L’Ottaviano, prevosto del duomo, di cui troviamo la sepoltura a Vezzolano è identificabile, io penso, con il rev. Ottavio o Ottaviano, documentato in Novara nel 1511, come fratello del magnifico Ardicino e figlio del magnifico cavaliere, conte e giureconsulto Jane (ovvero Giovanni) Della Porta podestà di Pontremoli e Parma, decurione di Novara nel 1480, figlio del suddetto cadinal Ardicino e fratello di quel Corrado che costruì la bella Casa della Porta ancora esistente vicino alla Prefettura di Novara.
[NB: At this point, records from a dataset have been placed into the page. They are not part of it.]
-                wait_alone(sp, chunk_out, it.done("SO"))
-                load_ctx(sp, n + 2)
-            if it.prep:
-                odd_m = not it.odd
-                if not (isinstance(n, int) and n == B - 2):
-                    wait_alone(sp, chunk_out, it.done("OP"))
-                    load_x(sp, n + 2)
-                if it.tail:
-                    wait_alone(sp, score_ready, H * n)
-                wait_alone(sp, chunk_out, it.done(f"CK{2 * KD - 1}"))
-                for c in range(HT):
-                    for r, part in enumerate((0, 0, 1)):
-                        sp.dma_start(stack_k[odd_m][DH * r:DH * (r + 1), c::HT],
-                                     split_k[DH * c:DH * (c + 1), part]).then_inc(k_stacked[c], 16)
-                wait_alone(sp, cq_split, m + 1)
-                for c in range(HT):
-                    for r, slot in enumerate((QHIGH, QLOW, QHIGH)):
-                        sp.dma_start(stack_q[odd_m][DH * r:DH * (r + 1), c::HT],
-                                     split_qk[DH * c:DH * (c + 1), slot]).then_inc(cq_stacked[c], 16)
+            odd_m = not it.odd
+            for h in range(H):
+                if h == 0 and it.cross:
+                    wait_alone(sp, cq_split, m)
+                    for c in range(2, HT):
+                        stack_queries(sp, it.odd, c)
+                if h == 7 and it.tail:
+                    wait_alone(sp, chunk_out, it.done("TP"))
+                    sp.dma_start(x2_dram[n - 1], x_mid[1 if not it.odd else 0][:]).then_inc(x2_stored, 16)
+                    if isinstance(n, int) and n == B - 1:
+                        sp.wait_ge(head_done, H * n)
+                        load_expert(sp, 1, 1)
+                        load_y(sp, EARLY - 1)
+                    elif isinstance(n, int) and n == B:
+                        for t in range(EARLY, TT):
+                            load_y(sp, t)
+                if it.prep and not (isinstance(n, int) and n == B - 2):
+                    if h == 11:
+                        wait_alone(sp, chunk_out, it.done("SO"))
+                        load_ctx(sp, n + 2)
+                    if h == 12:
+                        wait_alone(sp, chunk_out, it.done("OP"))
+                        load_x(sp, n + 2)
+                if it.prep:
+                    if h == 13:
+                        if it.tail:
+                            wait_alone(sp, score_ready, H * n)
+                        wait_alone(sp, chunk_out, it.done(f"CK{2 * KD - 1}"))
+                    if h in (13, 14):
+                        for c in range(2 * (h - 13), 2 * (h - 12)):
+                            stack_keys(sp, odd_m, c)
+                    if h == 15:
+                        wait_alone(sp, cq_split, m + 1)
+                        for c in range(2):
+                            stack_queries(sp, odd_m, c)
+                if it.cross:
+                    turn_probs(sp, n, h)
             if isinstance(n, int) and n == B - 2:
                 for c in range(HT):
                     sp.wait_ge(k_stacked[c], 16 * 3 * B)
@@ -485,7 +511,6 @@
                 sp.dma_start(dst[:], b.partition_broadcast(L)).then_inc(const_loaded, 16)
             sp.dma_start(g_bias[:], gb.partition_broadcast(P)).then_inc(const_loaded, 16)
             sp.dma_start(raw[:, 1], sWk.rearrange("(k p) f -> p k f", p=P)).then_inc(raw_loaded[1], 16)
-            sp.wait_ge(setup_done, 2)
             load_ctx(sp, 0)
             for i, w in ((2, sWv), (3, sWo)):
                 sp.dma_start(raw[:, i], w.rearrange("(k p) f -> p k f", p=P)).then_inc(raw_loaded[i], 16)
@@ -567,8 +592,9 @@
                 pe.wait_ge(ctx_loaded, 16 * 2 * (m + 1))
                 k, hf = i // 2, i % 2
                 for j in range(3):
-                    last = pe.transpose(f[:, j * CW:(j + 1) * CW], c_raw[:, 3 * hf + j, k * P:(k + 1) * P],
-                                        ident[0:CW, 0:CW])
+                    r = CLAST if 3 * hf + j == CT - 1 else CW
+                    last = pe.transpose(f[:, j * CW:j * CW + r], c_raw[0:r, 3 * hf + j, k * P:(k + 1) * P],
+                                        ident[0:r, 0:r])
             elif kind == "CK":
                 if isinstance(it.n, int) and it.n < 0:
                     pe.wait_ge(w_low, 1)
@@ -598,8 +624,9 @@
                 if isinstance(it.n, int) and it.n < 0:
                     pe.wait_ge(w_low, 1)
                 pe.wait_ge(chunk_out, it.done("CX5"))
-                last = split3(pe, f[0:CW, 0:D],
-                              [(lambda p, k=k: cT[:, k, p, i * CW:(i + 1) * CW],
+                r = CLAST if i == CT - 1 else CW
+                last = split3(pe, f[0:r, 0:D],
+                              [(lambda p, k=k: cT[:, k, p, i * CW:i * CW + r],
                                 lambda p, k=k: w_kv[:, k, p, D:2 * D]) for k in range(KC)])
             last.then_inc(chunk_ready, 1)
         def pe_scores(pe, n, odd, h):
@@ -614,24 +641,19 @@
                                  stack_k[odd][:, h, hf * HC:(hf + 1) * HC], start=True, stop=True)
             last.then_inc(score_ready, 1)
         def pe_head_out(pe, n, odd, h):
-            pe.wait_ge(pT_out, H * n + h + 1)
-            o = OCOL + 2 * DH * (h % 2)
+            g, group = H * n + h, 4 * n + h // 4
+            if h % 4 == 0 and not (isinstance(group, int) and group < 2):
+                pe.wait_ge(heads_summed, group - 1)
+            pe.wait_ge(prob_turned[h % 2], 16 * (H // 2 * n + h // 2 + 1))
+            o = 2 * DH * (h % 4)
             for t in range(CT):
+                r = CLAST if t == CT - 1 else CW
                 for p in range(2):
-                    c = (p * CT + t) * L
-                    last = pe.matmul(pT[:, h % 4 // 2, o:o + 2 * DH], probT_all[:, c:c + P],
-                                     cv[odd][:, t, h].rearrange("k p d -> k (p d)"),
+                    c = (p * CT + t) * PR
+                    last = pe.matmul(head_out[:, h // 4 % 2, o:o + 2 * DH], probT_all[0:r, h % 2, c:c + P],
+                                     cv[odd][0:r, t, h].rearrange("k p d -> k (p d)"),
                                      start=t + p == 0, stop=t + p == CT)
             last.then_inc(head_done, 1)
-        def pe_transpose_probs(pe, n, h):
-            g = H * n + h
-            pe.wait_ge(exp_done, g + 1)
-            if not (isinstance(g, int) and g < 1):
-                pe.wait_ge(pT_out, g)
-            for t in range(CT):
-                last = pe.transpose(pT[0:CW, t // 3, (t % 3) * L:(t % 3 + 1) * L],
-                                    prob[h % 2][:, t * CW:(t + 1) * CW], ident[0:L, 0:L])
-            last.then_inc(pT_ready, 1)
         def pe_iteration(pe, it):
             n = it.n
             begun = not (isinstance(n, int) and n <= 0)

Escludendo l’ipotesi che Ottaviano avesse ricevuto il titolo di abate commendatario di Vezzolano (la carica sarebbe certamente stata citata nell’epigrafe funeraria) resta misterioso il motivo della sua sepoltura nell’abbazia, così lontana da Novara; forse vi trascorreva un periodo di ritiro spirituale o forse vi si era rifugiato, durante un viaggio, colto da una malattia che lo aveva condotto a morte.
Qualunque sia stata la causa prima, le pareti dell’antica chiesa hanno conservato un segno che, a distanza di mezzo millennio, ancora ci tramanda il nome del nostro antico concittadino.